Лейтенант Макс Стромболи выпрямился, с хрустом потянулся и стал аккуратно раскладывать инструменты на стеллаже. Прочие члены его немногочисленной команды возились снаружи, монтируя тарелки передатчиков на крыше башни. Сам он только что установил на редкость капризную контурную панель и теперь разглядывал консоль с гордостью собственника.
Совсем недавно, по прибытии на поверхность Медузы, лейтенант ни малейшей гордости не испытывал. Только он начал отправляться от шока, вызванного изгнанием на «Василиск», как его снова поперли к черту на рога. На сей раз — вообще с корабля!
Стромболи плюхнулся в кресло, включил пульт и вызвал пакет данных, доставленных новой сетью космического наблюдения. Сенсоры «Бесстрашного» и выносной разведывательный зонд работали исправно, но лейтенант на всякий случай запустил полную проверку всех систем и стал ждать, пока компьютеры разберутся с тестированием.
Капитан, вдруг подумалось ему, ничего не делает наполовину сама и не особенно церемонится с любым, кто позволяет себе подобное. Например, с неким лейтенантом, ковырявшим в заднице и жалевшим себя с самого начала учений. Максвелл Артуа Стромболи не считал себя самым блестящим офицером, когда-либо рожденным планетой Мантикора, но знал, что он лучше, чем позволил себе стать. Халявил, по-мальчишески сачковал, и когда капитан Харрингтон попросила у него тот курс на Медузу…
Астрогатор вздрогнул при воспоминании об этом. Боже, он ожидал, что ему откусят ухо и сож… свернут шею! И, самое ужасное, вполне заслуженно. Но она просто сидела, терпеливо ожидая, и Стромболи будто вырос на сантиметр, когда вычислил курс. В основном потому, что капитан не стала тыкать его носом в дерьмо перед всей вахтенной сменой.
И командировка — вовсе не пощечина. Это лейтенант тоже признал. Может, атмосфера Медузы и пахла, словно биозавод с раздолбанным отстойником, а местные жители походили на каких-то цирковых уродцев, но задание присланной на планету группы оказалось гораздо важнее, чем можно было подумать. Достаточно увидеть времянки, сварганенные на скорую руку, с помощью которых сотрудники АЗА пытались наблюдать за космосом.
Первые тестовые распечатки выглядели вполне пристойно, и Стромболи, позволив остальным валиться в поддон, выглянул в окно.

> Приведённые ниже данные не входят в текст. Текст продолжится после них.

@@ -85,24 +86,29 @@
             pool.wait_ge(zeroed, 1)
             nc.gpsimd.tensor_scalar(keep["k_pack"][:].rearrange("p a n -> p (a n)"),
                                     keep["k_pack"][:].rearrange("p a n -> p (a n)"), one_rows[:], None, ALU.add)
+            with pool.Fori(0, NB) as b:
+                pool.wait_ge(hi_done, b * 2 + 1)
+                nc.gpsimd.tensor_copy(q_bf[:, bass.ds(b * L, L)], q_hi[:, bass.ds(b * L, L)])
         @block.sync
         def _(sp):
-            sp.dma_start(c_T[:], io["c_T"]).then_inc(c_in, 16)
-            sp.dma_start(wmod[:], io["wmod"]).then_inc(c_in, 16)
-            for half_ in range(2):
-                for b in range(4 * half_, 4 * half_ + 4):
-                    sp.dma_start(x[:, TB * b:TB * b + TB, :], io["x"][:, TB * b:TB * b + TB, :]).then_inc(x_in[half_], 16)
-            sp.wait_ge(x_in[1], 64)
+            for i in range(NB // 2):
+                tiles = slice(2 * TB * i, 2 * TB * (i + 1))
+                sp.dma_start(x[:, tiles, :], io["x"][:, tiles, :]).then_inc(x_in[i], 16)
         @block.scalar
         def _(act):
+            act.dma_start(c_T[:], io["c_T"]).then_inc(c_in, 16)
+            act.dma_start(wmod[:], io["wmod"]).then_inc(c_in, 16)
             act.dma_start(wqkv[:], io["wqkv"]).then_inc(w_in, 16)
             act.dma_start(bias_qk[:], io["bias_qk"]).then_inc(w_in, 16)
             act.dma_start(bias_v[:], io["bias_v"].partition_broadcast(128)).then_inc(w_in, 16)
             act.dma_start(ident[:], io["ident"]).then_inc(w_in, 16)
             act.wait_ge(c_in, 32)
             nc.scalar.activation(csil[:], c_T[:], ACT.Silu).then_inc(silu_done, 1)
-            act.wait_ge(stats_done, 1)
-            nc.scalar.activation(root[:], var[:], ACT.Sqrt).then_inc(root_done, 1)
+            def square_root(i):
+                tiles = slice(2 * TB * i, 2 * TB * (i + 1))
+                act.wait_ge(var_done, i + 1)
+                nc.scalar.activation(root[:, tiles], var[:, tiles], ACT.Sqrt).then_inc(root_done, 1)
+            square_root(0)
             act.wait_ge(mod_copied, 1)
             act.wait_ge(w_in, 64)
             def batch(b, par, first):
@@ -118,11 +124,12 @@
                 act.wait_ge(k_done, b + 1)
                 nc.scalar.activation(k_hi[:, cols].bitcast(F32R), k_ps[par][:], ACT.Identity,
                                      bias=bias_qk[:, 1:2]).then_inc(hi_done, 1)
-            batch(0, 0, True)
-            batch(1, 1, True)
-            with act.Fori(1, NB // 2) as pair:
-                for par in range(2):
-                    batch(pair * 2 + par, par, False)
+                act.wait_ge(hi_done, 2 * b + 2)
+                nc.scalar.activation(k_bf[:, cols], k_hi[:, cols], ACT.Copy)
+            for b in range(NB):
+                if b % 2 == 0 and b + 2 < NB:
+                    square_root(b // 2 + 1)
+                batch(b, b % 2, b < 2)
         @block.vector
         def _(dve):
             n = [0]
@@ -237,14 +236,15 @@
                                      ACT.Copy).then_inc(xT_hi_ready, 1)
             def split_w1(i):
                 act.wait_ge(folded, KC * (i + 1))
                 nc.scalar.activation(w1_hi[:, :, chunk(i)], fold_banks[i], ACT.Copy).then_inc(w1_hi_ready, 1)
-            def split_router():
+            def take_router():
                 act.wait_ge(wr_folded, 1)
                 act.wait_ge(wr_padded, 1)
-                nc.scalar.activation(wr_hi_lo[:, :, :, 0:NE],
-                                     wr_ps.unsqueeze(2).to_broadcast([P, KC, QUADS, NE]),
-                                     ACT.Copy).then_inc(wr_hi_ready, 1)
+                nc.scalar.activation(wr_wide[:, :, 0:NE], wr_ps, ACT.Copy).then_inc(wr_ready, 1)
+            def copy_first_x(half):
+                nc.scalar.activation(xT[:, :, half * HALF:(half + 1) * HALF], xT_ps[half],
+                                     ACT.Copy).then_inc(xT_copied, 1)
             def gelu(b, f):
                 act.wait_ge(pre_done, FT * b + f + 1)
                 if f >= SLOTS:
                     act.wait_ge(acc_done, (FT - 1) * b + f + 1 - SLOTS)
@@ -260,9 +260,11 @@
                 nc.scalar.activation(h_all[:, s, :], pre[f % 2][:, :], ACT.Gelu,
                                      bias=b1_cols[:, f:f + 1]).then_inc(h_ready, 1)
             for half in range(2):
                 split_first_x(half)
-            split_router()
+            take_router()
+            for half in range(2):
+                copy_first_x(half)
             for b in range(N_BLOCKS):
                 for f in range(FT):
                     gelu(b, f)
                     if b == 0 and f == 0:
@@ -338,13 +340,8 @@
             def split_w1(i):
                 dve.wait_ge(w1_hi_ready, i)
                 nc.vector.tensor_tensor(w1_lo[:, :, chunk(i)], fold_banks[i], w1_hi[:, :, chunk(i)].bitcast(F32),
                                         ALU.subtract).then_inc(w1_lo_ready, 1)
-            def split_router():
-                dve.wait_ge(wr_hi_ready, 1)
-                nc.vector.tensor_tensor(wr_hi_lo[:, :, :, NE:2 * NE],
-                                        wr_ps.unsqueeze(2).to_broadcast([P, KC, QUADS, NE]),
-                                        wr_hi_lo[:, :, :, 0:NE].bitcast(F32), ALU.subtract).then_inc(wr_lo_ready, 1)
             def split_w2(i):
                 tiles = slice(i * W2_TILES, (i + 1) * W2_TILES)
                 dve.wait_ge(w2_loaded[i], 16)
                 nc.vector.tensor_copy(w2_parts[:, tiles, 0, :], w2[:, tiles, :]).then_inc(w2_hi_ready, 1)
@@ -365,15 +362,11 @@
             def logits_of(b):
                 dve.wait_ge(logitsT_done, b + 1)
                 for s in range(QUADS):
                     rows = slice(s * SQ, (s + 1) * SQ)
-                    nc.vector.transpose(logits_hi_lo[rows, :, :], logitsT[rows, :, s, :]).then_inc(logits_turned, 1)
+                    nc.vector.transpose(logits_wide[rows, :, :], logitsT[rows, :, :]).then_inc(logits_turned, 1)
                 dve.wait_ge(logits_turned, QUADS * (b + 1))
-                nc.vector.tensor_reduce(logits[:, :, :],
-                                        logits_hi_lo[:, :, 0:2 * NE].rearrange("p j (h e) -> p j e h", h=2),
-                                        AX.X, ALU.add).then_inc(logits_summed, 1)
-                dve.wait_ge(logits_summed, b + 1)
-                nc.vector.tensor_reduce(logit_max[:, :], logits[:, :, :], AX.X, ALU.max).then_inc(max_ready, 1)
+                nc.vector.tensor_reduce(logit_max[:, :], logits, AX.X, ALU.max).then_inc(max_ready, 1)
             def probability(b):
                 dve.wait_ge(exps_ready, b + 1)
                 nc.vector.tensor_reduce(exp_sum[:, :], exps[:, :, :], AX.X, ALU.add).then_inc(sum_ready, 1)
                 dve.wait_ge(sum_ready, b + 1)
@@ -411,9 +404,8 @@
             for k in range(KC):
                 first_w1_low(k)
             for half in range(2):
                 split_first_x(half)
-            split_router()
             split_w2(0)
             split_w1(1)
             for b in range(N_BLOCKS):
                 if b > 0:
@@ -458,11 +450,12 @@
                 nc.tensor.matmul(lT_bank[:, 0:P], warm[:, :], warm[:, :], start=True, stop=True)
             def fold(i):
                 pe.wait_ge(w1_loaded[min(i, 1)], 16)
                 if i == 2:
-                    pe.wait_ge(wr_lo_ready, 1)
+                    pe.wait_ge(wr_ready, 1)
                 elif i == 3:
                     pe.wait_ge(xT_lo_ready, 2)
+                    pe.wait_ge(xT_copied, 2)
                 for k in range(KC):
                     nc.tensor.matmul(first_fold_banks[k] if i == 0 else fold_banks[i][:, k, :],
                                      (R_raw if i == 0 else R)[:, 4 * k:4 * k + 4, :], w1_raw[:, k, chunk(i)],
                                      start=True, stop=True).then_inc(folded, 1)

Боже, что за убогая пародия на планету! Только-только смонтированный контрольный центр помещался на верхнем этаже одной из угловых башен правительственного блока, и астрогатору открывался завораживающий вид на километры и километры серо-зеленого в крапинку мха. Мох простирался до берега объекта, именуемого местными рекой. Маслянистый, тяжелый от ила, разбухший поток вместе с сотнями таких же сточных канав прорезал болотистую дельту. За ним поднимался город ходульников.
Взяв со стола электронный бинокль, Стромболи навел его на далекую стену, ориентированную вдоль потока. Прибор приблизил ее на расстояние вытянутой руки, и лейтенант подивился размеру камней. Эти скалы, должно быть, выломаны значительно выше по течению и сплавлены сюда. Самая маленькая из них не меньше метра в ширину. Даже при здешней гравитации — чертовски впечатляющее инженерное достижение для культуры, опирающейся на мускульную силу. Особенно если знать, как выглядит ходульник.
В поле зрения бинокля попал один из туземцев. Как и на Сфинксе, представители местной крупной фауны имели по шесть конечностей, но на этом сходство заканчивалось. Сфинксианские твари передвигались на трех парах лап. Вследствие тамошней гравитации они, как правило, были массивными и кряжистыми. Исключение составляли древолазающие виды, например древесные коты. Медузиане, напротив, тянулись вверх, тела их казались необычайно хрупкими. Туземцы, безусловно, относились к теплокровным и живородящим, но Стромболи они больше всего напоминали виденную им некогда голограмму насекомого со Старой Земли, именуемого богомолом. Только земное членистоногое имело две передние, две средние и две задние ноги, а не три передние и три задние.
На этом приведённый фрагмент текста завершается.